I have attached the screenshot of the input and desired result.
I am new to UIPATH and have just started learning things…
It would be great if some one could help me with this ASAP
It’s an URGENT work!!!
Thanks in Advance!!

1 Like
  1. Read both files by using Read CSV activity and put those data into different datatable (set different datatable as output of Read CSV activity, here I name them “dtCSV1” and “dtCSV2”)
    Make sure both datatable’s variable scope is set to “Main”.

  2. Use For Each Row to process all the data in dtCSV1 and use Get Row Item to get “product name” and “price” in CSV1 (here I set the product name to new variable “prodName1” and price to “price1”)

  3. You can filter dtCSV2 with “prodName1” by using DataTable.Select method, like this.
    arrayRowsOfCsv2 = dtCSV2.Select(“product name='” + prodName1 + “'”)
    (This returns array of DataRows and I set it to arrayRowsOfCsv2)
    [see other posts for more detail, there’re lot of posts related to filtering datatable]
    How to use (like ,= operator) with column in Datatable.Select

  4. Now you can get price in the CSV2. I assume there’s only one row that matches filter criteria, then you can get price by
    arrayRowsOfCsv2(0).Item(“Price”)

  5. Finally you can export it to CSV or Excel file. There’re 2 options in my mind. One is to use “Write Cell” for each product, it can be easy. The other is to build new datatable and set retrieved data to it, and then use Write CSV or Write Range to export the new datatable to a file.

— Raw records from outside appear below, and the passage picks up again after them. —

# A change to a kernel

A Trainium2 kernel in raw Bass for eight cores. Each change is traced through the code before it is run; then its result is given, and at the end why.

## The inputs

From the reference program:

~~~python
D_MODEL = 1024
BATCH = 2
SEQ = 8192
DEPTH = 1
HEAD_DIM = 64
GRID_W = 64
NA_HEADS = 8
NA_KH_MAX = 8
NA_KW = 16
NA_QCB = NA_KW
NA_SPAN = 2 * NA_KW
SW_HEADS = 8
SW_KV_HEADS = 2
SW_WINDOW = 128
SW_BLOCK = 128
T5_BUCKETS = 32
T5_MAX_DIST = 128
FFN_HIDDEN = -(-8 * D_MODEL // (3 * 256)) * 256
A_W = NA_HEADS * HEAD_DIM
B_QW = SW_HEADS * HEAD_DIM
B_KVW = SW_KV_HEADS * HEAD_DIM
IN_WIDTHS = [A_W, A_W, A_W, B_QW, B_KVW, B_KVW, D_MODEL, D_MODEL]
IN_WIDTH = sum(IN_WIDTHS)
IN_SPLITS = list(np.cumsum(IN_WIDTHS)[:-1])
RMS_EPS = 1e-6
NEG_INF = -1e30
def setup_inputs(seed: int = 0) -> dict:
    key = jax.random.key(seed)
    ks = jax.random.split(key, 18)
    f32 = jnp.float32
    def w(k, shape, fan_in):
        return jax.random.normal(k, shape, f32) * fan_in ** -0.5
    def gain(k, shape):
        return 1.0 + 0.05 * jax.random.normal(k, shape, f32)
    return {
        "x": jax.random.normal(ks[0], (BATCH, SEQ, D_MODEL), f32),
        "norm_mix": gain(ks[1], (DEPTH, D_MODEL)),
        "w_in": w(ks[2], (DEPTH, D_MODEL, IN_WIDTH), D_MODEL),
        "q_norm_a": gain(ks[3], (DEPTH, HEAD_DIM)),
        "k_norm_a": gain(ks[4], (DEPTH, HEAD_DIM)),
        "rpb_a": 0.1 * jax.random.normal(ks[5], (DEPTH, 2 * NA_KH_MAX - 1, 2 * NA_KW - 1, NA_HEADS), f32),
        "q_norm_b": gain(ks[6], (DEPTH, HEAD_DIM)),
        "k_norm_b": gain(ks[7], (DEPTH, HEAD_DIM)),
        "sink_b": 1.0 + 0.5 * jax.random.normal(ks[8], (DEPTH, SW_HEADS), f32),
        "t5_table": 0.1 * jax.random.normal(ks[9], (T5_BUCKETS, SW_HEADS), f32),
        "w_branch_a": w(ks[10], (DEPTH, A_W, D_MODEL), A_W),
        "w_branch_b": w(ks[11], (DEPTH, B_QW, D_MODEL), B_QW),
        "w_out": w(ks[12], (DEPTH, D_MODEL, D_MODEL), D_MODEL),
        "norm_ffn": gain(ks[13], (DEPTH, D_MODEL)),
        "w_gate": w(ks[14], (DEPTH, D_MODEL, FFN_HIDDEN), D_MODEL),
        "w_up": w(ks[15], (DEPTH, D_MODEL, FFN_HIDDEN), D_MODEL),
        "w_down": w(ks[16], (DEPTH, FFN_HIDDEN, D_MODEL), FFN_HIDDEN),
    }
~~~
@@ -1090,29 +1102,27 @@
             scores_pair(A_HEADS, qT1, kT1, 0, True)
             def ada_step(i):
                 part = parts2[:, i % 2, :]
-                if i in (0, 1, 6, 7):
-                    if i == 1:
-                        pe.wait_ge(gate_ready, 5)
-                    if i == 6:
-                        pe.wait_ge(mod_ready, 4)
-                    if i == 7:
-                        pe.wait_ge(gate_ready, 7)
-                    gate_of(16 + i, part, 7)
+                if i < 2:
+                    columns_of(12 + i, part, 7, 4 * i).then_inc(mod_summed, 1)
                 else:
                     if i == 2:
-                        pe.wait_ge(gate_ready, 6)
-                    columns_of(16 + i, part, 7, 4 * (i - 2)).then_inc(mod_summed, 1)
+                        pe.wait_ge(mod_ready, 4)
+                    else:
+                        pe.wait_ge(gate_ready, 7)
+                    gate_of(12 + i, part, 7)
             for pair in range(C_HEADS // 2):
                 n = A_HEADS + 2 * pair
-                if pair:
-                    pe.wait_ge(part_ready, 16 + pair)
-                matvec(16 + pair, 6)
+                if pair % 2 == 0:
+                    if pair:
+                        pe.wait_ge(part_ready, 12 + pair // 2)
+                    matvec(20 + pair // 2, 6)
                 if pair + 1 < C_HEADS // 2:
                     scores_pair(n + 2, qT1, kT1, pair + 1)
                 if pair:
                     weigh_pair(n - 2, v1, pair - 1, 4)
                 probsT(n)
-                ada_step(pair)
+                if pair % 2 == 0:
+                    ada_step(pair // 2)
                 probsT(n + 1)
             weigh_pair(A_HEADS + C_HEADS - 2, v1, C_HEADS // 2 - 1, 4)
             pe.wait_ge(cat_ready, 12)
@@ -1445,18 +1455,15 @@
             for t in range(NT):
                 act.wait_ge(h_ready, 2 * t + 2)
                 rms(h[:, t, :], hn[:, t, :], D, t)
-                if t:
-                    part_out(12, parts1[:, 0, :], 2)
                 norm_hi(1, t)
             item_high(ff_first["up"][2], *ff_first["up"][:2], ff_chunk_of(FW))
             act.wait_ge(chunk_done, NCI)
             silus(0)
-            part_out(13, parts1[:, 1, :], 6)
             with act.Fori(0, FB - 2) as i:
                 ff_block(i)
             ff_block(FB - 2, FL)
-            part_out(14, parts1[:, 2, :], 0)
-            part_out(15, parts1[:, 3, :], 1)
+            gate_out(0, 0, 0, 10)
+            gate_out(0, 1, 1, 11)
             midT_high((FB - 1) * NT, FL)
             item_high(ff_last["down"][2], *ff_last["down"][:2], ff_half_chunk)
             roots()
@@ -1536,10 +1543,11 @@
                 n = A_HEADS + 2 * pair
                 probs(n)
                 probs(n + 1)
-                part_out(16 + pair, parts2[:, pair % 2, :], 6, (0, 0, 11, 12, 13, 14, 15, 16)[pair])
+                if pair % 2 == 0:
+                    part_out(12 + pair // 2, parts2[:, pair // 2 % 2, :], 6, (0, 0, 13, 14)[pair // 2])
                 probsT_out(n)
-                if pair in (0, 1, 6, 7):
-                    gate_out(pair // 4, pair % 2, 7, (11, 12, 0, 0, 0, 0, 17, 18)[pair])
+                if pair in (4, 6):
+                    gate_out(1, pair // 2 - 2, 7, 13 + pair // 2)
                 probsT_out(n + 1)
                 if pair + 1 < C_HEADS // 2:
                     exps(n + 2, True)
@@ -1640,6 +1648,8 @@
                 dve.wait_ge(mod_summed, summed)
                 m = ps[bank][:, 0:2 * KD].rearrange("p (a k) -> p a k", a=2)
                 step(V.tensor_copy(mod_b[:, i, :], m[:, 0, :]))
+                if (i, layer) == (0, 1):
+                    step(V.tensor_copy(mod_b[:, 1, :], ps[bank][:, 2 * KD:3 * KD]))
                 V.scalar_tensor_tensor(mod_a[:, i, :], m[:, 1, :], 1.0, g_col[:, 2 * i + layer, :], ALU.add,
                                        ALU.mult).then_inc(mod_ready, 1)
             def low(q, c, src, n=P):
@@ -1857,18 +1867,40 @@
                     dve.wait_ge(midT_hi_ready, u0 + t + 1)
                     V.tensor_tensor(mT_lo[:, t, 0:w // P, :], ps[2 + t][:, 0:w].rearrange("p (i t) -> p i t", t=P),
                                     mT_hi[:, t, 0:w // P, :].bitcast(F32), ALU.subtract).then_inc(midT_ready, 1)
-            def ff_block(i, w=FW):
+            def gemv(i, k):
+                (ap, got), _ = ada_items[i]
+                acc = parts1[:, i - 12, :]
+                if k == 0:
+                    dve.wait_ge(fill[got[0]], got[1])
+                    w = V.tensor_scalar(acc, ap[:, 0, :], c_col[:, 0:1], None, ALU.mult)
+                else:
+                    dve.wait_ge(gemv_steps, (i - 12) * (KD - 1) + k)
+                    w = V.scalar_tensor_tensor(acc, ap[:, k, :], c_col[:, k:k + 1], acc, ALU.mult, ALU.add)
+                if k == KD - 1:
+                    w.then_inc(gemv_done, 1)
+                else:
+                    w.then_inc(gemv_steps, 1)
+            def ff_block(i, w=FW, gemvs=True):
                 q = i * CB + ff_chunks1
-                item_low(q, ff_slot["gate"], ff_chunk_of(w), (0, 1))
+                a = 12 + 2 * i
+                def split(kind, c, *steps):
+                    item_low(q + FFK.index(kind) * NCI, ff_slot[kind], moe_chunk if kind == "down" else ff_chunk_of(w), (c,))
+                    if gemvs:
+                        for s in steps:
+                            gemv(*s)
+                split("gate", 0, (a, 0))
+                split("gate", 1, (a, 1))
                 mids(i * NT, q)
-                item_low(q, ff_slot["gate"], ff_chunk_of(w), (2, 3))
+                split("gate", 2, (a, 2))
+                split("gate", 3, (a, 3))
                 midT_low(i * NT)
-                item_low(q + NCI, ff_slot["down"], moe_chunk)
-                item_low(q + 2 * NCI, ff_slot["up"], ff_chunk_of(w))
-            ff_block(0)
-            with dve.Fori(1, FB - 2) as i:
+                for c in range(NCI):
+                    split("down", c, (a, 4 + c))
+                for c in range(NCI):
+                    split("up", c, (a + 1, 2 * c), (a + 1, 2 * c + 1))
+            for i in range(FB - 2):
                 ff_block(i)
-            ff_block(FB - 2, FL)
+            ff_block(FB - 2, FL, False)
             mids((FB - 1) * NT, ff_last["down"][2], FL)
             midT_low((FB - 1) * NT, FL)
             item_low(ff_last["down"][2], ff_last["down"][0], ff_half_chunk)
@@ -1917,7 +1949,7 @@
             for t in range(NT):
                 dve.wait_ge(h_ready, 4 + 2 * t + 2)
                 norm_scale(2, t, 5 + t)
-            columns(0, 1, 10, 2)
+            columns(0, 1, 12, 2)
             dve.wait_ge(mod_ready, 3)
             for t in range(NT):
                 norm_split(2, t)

I maybe have time to create sample flow later but anyway I just post this since you’re really in haste.

2 Likes

Thanx a lot @a-taniya. This was of great help to me. I am working on it. when you are free please do share the workflow with your idea, so that i can compare with mine. :slight_smile:

Put 2 CSV files under D:, then this flow generates newCSV.csv file in the same directory.
sample-2CSVs.zip (4.5 KB)

I’m using a bit older version of UiPath, I hope there’s no difference with your version…

2 Likes

@a-taniya hey, thanx for the help. The workflow is working fine. But what if the order of the product name is different in both CSVs? I tried changing the product name ie:in one csv it is "short pants xl and other it is “xl short pants”. Is there any way to compare the two csv based on a particular keyword. Let it be model number which may be same for both products. Here when we rearrange the words of product name INDEX ERROR pops up.

hmm…are there any regularities regarding product names in 2 CSV files?
For example, if in CSV1 product names are always “item name” + “size” while in CSV2 they are always “size” + “item name”.
I think it’s not so difficult when there’s regularity.

Or…are the product names in each file stable??
For example, Product A’s name in CSV1 is ALWAYS “short pants xl” and in CSV2 is always “short pants(xl)”.
Then I have an option; we can create dictionary file for storing relationship of product names in 2 CSV files.
We can get product name in CSV2 by searching with product name in CSV1 with the dictionary file, then we can filter CSV2 with the product name in CSV2.

(image of dictionary file)
prodNameInCsv1, prodNameInCsv2
short pants xl, short pants(xl)
shirt grey, grey shirt
long skirt, elegant skirt

1 Like

tanx for the healp @a-taniya. I will give a try with the dictionary method. I am new to this. if I am not getting it again, will ask for help again. :wink: :wink: . i hope you don’t mind it.

Sure :slight_smile:
I hope more experienced members give you better solution, though.
Since I’m not familiar with VB.

1 Like

or you can try to iterate throw the array and check if contains the product .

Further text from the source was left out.